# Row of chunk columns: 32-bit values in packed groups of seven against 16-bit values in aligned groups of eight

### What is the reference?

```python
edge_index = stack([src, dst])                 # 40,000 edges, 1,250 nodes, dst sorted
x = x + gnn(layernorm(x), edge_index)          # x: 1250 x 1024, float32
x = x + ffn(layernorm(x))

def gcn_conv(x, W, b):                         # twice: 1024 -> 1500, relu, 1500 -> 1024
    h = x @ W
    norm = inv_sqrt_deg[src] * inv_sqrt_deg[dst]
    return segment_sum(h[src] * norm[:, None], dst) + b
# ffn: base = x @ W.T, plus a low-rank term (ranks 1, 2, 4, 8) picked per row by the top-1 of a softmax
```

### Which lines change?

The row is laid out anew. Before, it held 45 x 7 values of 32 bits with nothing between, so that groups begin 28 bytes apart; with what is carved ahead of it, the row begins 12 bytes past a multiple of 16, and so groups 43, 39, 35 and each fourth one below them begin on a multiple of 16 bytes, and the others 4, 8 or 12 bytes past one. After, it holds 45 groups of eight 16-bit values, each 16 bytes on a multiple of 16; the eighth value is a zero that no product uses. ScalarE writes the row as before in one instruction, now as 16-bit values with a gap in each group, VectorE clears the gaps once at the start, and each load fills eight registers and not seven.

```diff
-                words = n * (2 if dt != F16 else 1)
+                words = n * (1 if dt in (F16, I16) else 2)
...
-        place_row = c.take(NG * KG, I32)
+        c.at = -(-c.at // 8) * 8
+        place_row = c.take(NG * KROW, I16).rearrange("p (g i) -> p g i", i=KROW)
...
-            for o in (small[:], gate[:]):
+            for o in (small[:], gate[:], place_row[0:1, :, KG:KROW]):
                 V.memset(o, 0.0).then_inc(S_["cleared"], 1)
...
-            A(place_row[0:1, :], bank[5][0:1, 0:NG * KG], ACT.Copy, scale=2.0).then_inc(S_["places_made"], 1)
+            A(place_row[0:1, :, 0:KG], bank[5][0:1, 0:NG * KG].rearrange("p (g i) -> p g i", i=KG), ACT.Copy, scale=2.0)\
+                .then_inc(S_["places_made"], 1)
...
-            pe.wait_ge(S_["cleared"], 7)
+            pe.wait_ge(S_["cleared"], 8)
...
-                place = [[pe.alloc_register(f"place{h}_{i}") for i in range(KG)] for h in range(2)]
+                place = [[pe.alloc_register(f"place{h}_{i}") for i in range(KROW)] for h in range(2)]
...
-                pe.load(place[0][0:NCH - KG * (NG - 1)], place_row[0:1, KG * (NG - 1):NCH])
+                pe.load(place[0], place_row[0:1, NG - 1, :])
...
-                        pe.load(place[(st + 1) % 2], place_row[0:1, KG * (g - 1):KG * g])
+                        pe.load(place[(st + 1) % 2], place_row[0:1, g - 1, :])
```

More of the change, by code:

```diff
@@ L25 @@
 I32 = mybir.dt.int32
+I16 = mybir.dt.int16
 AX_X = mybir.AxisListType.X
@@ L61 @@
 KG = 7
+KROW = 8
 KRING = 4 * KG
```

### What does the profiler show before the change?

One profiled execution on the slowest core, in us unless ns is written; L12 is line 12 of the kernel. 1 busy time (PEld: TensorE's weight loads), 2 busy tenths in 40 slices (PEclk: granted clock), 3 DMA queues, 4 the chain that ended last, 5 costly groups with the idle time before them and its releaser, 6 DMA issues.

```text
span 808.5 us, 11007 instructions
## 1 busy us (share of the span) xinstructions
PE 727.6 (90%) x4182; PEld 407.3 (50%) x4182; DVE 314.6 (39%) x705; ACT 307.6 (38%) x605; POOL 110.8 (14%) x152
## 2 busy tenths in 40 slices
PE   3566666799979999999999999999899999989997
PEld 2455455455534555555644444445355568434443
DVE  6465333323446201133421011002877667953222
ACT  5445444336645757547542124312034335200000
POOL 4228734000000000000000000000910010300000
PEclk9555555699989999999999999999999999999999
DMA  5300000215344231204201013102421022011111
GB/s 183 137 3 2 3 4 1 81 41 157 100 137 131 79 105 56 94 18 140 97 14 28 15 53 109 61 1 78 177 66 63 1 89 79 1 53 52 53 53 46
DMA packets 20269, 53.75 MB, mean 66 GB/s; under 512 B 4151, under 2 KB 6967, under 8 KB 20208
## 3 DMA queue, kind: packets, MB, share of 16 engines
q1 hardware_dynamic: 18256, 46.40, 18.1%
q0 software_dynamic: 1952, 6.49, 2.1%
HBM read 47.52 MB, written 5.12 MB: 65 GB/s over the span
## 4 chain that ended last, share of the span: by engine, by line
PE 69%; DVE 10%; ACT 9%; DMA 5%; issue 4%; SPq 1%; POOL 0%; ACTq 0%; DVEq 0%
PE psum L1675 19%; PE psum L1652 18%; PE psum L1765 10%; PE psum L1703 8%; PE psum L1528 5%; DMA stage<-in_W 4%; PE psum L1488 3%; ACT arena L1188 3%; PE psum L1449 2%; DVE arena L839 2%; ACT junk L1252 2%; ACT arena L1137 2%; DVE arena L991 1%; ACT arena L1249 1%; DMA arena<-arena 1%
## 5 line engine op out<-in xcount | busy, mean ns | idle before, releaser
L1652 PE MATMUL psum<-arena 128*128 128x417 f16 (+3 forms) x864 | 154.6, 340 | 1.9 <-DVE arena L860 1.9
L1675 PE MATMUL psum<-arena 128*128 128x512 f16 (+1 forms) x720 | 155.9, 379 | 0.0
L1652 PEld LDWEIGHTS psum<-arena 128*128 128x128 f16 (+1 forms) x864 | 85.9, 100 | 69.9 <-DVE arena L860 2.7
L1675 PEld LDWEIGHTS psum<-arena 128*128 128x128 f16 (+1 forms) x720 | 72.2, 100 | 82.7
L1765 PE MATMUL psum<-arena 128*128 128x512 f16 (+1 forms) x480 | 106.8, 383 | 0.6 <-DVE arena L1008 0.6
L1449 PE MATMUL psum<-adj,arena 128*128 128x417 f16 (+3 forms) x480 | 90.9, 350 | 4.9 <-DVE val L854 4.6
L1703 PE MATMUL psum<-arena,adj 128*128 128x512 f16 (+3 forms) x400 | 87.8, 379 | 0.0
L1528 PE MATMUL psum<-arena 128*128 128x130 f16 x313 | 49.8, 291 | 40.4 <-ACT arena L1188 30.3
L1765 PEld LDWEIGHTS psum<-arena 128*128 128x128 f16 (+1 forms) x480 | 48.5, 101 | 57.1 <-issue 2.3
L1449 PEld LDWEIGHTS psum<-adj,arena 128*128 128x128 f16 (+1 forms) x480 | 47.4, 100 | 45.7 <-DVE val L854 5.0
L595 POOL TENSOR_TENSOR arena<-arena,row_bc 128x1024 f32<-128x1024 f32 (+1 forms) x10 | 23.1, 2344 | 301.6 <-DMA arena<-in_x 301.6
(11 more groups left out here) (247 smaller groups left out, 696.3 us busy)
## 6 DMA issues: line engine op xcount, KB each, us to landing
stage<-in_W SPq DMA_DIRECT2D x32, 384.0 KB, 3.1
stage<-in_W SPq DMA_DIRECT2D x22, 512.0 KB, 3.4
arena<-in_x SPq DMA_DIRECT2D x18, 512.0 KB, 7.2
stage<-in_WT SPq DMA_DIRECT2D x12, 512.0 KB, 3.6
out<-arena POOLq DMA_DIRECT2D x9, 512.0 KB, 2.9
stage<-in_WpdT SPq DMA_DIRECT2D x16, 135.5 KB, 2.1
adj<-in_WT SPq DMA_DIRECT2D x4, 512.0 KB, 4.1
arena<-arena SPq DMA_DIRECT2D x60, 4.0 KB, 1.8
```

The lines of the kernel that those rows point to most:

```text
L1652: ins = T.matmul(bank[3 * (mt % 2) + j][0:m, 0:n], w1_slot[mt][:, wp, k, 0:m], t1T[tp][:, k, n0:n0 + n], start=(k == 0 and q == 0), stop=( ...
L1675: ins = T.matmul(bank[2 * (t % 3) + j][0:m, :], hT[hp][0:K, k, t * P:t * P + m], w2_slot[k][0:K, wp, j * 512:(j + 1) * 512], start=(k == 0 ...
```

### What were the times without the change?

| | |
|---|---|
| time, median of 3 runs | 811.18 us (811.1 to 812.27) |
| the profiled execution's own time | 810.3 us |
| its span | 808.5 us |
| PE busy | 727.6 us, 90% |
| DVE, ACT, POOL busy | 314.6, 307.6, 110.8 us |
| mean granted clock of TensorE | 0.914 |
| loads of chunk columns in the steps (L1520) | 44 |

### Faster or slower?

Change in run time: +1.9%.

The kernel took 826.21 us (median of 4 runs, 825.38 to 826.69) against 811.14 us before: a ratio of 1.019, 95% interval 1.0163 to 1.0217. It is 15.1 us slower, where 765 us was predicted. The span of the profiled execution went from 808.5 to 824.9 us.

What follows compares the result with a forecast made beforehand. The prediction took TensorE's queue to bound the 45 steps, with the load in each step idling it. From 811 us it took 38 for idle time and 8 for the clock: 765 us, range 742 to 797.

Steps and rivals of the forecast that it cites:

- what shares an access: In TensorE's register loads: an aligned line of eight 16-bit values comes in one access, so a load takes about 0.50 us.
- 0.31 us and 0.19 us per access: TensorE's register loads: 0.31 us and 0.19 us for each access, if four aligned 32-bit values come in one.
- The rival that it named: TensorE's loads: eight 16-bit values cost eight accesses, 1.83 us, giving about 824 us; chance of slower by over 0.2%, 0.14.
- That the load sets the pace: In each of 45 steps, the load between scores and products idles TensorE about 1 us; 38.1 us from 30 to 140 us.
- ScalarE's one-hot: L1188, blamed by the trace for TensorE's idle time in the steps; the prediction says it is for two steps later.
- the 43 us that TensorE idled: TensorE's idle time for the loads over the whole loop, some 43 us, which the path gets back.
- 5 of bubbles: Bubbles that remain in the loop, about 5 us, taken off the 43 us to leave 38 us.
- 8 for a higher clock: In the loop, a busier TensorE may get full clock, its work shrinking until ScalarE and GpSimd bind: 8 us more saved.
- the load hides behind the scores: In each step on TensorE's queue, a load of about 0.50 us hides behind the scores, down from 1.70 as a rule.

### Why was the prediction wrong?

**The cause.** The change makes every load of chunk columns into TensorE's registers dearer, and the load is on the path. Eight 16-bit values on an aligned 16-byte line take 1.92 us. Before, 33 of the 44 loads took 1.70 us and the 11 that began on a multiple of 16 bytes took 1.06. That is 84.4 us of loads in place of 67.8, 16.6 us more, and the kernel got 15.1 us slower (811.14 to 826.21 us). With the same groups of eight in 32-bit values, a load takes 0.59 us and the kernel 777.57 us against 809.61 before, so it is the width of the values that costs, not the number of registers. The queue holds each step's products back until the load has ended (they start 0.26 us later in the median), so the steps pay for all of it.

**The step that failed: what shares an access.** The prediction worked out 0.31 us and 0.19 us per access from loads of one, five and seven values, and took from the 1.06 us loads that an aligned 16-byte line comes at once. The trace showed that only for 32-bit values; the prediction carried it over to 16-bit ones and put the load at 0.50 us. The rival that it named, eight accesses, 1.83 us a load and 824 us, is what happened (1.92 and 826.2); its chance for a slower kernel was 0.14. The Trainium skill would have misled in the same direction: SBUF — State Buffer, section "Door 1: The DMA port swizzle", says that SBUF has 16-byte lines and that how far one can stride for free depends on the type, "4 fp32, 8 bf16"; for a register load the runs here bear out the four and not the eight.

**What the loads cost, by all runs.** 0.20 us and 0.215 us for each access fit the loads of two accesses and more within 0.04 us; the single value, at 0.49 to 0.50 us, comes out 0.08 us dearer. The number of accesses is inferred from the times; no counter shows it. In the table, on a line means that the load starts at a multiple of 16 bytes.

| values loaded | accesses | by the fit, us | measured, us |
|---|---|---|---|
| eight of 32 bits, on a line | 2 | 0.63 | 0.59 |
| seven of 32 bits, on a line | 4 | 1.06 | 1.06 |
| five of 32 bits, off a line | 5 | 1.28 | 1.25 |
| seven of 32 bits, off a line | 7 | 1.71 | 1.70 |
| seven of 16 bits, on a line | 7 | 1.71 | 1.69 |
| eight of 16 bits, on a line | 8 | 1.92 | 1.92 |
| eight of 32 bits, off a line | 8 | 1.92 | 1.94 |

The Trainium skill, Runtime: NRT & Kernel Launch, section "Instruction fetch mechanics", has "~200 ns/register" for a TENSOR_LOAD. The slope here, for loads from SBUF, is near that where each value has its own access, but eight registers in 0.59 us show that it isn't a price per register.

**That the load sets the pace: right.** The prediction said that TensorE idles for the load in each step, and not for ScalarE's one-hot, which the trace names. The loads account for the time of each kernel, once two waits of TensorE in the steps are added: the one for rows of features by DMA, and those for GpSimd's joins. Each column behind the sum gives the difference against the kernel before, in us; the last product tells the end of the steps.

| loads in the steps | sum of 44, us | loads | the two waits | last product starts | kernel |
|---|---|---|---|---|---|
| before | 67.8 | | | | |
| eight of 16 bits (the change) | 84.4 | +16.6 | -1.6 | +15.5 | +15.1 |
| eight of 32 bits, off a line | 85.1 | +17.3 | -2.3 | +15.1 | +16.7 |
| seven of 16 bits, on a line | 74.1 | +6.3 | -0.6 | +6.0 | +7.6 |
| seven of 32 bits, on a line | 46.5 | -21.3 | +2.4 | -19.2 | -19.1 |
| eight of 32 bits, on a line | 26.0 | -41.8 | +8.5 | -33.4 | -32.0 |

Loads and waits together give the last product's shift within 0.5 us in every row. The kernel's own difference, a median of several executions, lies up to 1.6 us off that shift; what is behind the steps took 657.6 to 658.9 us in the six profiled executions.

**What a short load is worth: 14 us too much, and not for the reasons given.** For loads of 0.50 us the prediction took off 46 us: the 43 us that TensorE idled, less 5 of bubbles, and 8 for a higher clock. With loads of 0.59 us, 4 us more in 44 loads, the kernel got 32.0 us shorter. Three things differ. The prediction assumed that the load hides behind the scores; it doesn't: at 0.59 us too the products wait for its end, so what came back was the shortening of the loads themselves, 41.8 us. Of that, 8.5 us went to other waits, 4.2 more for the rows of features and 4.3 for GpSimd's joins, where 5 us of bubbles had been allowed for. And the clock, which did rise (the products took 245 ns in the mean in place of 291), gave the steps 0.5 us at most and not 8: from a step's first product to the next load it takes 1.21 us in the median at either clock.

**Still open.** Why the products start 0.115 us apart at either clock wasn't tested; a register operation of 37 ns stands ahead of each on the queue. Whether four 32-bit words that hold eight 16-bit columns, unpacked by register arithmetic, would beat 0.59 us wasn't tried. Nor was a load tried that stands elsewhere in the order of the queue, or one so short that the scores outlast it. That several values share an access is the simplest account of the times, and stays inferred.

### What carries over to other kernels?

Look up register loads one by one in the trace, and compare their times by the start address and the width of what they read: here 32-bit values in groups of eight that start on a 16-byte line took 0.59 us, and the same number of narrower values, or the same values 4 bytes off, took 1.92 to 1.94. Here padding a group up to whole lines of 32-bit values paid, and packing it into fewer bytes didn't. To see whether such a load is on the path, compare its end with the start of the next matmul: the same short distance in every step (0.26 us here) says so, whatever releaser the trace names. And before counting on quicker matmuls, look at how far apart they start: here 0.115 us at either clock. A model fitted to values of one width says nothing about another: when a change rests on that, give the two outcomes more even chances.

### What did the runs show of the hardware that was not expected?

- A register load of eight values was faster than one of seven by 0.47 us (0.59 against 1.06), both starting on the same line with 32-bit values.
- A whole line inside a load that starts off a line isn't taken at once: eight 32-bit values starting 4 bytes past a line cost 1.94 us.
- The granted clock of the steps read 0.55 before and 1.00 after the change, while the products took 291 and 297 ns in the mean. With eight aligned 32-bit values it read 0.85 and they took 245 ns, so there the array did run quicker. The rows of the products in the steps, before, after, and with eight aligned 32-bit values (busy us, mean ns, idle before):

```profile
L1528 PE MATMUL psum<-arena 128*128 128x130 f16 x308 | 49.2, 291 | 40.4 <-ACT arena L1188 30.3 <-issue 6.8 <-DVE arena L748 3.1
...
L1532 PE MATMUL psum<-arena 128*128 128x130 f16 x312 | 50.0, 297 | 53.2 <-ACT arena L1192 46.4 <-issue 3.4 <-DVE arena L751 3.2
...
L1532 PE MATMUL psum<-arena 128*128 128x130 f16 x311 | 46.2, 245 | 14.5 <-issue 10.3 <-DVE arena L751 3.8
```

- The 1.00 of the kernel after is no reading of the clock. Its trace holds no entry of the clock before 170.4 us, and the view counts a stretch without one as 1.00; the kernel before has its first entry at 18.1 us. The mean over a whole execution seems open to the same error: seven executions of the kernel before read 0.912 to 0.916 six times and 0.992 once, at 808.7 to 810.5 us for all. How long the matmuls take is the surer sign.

## Work instruction
Taking the material above, extract exactly and only the lines from the line with "- That the load" to the line with "### Why was the prediction wrong?", inclusive of both.

## Exercise result
- That the load sets the pace: In each of 45 steps, the load between scores and products idles TensorE about 1 us; 38.1 us from 30 to 140 us.
- ScalarE's one-hot: L1188, blamed by the trace for TensorE's idle time in the steps; the prediction says it is for two steps later.
- the 43 us that TensorE idled: TensorE's idle time for the loads over the whole loop, some 43 us, which the path gets back.
- 5 of bubbles: Bubbles that remain in the loop, about 5 us, taken off the 43 us to leave 38 us.
- 8 for a higher clock: In the loop, a busier TensorE may get full clock, its work shrinking until ScalarE and GpSimd bind: 8 us more saved.
- the load hides behind the scores: In each step on TensorE's queue, a load of about 0.50 us hides behind the scores, down from 1.70 as a rule.

### Why was the prediction wrong?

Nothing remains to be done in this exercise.